At 25-30°C, wet cake of step (i) from example- 1 was added and stirred for 10 minutes. A pH of 10-10.5 was established by adding 12ml of 20% NaOH solution and the slurry was heated to 50°C, stirred at this temperature for 30 minutes. Then the reaction mixture was acidified to pH 5.5 with hydrochloric acid addition and the mixture was maintained at 50°C for another 30 minutes. Further temperature was raised to 95-100°C and stirred for 14 hours. The reaction mixture was allowed to cool to room temperature, adjusted pH to 6.0 to 6.5 with 20% NaOH solution and filtered through a celite pad. Then the iron(III)complex was isolated by precipitating with ethanol (343.0g) addition drop wise at room temperature. The obtained brown
amorphous solid was dried in vacuum at 50°C for 2-3 hours. Molecular weight = 260 kDa. Iron content = 23.67 % w/w
Example-4:
20grams of maltodextrin (13-17 dextrose equivalents) were dissolved in 50ml of purified water and the solution was added to a stirred mixture of 2.66gm of Starks catalyst, 0.8gm of Na2WO4.2H2O and 0.37g of TEMPO at room temperature over a period of 15 minutes. 30grams of H2O2 solution was added drop wise over a period of 1 hour at 55-60°C and the temperature was raised to 90-95 °C, stirred for 3 hours and cooled to room temperature.
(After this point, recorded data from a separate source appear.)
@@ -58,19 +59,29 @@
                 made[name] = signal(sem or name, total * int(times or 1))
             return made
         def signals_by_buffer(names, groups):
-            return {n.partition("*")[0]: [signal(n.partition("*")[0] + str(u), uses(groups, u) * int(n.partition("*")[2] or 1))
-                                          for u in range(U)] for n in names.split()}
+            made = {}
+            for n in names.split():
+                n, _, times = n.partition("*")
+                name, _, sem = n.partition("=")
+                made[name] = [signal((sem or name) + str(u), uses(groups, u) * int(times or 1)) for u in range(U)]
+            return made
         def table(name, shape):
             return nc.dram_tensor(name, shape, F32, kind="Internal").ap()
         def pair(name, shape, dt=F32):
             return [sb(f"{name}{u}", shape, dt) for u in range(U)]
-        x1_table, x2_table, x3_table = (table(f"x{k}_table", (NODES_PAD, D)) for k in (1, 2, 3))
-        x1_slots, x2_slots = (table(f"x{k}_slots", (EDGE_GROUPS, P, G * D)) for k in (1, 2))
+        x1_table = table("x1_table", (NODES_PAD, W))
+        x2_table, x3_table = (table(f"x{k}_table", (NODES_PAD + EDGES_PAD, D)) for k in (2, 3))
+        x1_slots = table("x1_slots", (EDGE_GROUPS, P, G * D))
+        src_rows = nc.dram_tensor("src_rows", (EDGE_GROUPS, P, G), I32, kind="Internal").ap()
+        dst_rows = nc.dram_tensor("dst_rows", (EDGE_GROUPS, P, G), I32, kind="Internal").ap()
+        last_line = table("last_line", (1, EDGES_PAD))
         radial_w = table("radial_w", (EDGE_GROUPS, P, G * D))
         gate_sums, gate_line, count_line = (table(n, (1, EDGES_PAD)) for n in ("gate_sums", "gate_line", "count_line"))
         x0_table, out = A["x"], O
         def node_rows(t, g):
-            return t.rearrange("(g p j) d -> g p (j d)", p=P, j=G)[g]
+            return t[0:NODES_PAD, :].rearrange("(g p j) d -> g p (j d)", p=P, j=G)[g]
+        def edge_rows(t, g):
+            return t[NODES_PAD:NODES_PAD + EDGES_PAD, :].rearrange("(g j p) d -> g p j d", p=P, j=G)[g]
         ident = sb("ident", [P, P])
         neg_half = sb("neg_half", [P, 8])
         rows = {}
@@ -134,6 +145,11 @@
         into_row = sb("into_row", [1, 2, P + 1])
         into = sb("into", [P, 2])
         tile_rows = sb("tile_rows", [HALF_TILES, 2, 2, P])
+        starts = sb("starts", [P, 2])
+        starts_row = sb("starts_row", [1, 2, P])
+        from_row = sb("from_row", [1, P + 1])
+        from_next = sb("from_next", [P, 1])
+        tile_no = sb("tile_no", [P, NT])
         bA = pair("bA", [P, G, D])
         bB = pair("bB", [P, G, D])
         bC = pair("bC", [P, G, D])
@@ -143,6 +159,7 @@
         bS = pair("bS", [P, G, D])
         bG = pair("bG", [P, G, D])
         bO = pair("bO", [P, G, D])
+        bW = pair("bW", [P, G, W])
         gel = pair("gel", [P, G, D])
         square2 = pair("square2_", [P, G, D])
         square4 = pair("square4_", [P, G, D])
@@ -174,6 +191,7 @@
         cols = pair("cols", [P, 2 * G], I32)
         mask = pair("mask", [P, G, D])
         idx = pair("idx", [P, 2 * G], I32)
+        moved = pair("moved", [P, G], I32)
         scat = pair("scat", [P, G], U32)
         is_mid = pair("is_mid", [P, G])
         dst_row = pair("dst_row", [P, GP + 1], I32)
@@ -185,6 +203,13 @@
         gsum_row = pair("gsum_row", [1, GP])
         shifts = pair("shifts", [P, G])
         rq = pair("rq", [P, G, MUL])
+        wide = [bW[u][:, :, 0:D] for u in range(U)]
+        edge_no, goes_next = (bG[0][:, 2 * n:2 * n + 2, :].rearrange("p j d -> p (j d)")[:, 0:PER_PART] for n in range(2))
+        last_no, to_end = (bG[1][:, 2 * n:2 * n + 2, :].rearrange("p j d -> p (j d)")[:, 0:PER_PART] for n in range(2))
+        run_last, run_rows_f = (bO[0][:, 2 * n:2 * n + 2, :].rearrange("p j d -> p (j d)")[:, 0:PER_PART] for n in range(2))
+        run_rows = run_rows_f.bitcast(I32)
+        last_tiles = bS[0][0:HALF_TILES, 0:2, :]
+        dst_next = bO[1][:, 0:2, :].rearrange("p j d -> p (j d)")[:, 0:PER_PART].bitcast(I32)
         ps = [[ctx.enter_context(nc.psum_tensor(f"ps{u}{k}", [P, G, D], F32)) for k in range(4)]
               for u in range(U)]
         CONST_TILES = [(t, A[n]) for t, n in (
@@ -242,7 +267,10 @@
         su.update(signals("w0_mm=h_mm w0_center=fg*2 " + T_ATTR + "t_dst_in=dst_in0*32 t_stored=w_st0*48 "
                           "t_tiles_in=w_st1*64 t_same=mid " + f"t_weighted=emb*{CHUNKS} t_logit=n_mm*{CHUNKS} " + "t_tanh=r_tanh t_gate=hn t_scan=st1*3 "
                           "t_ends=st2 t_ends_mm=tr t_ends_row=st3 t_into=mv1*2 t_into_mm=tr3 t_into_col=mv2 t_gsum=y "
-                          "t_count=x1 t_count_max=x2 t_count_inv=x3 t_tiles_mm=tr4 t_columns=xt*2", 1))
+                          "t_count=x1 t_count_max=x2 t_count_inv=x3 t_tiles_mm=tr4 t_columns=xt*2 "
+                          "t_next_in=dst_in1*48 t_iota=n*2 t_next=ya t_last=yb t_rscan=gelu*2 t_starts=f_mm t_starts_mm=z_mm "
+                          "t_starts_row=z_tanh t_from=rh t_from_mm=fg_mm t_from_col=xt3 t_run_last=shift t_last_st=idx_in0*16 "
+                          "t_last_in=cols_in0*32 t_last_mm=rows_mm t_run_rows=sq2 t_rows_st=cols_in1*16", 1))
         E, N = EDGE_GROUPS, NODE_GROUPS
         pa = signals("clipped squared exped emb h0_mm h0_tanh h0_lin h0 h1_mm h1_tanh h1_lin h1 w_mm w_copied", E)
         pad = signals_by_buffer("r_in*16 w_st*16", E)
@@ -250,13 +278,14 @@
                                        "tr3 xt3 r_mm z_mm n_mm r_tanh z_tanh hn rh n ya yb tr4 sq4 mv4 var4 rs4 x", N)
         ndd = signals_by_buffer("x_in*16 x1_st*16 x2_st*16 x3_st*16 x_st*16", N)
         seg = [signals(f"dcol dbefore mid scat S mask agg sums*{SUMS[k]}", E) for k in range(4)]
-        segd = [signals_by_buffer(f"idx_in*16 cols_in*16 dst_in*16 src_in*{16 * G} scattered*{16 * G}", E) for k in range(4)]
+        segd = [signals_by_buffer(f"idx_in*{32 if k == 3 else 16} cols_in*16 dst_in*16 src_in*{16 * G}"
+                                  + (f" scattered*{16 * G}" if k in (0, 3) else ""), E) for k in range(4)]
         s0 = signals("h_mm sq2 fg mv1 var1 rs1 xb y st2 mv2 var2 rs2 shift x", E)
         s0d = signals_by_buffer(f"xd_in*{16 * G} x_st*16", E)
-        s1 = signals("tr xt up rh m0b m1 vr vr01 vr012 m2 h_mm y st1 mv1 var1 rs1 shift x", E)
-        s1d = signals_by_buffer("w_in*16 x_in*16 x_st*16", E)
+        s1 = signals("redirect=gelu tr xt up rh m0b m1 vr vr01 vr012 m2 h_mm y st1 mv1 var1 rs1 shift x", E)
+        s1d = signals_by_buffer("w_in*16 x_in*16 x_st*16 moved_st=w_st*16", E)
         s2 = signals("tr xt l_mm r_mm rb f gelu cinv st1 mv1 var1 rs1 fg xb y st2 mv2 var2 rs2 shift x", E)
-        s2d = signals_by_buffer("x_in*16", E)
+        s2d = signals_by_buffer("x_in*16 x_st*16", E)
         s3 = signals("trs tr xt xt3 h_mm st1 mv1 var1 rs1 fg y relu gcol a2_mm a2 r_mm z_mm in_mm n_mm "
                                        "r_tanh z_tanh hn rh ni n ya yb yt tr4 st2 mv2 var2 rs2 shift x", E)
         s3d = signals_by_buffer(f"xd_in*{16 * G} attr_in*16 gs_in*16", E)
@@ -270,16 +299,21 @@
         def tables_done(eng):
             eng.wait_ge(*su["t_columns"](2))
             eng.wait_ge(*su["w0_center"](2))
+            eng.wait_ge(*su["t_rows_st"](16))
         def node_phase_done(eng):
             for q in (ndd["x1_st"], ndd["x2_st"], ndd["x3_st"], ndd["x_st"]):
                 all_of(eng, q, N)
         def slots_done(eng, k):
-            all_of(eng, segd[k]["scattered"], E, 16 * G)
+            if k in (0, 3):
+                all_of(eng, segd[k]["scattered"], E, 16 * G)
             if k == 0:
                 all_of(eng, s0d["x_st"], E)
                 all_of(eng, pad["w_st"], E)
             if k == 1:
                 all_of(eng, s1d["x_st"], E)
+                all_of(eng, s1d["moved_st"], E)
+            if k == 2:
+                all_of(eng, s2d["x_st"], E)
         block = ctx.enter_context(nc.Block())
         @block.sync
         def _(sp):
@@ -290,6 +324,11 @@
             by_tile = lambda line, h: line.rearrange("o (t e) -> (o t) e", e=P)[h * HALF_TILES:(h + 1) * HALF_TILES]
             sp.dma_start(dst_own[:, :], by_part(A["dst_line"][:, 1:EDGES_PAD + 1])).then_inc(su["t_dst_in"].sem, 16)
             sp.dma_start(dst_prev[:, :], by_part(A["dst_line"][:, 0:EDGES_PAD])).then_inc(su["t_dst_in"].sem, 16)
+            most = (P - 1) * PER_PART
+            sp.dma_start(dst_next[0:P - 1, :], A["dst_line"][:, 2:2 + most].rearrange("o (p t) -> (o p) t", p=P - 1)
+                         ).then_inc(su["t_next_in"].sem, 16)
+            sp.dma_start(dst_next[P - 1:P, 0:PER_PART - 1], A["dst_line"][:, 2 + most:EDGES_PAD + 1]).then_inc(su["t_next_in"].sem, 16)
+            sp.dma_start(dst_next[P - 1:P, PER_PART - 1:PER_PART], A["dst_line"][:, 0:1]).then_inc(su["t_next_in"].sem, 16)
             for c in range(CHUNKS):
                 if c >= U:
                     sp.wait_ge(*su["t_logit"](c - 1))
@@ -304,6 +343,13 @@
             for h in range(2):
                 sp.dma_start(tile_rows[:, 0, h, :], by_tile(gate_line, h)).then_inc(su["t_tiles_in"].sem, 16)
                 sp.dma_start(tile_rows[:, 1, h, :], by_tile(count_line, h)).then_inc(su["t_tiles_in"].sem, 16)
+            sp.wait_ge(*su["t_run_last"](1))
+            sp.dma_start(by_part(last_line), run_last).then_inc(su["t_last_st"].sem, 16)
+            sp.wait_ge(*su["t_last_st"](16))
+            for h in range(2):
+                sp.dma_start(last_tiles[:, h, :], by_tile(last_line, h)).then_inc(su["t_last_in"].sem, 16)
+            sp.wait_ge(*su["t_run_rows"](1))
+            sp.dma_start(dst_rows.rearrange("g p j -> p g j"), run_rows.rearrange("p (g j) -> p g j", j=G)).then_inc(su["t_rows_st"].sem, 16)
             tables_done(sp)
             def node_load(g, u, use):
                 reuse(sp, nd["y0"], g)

After cooling to 25-30°C, wet cake of step (i) from example- 1 was added and stirred for 10 minutes. A pH of 10-10.5 was established by adding 12ml of 20% NaOH solution and the slurry was heated to 50°C, stirred at this temperature for 30 minutes. Then the reaction mixture was acidified to pH 5.5 with hydrochloric acid addition and was maintained at 50°C for another 30 minutes. Further temperature was raised to 95-100°C and stirred for 12 hours. The reaction mixture was allowed to cool to room temperature, adjusted pH to 6.0 to 6.5 with 20% NaOH solution and filtered through a celite pad. Then the iron(III)complex was isolated by precipitating with ethanol (343.0g) addition drop wise at room temperature. The obtained brown amorphous solid was dried under vacuum at 50°C for 2-3 hours. Molecular weight = 261 kDa. Iron content = 22.85 % w/w
Example-5:
Step (i)
16grams of anhydrous iron(III)chloride was dissolved in 50ml of purified water at room temperature for 10 min stirring. The obtained brownish-yellow clear solution was cooled to 0-5°C and the pH was adjusted to 7.0 first by adding aqueous sodium carbonate solution (21gm of Na2CO3dissolved in 102 ml of purified water) and then by adding 20% NaOH solution. A brown colour precipitate obtained was maintained for 1 hour at 0-5°C and collected through filtration (Wet wt. ~54.0g). The cake was suck dried and used for next step.
Step (ii)
20grams of maltodextrin (13-17 dextrose equivalents) were dissolved in 50ml of purified water and the solution was added to a stirred mixture of 2.66gm of Starks catalyst, 0.8gm of Na2WO4.2H2O and 0.37gm of TEMPO at room temperature over a period of 15 minutes. 30gm of H2O2solution was added drop wise over a period of 1 hour at 25-30°C and the temperature was raised to 90-95°C, stirred for 3 hours and cooled to room temperature.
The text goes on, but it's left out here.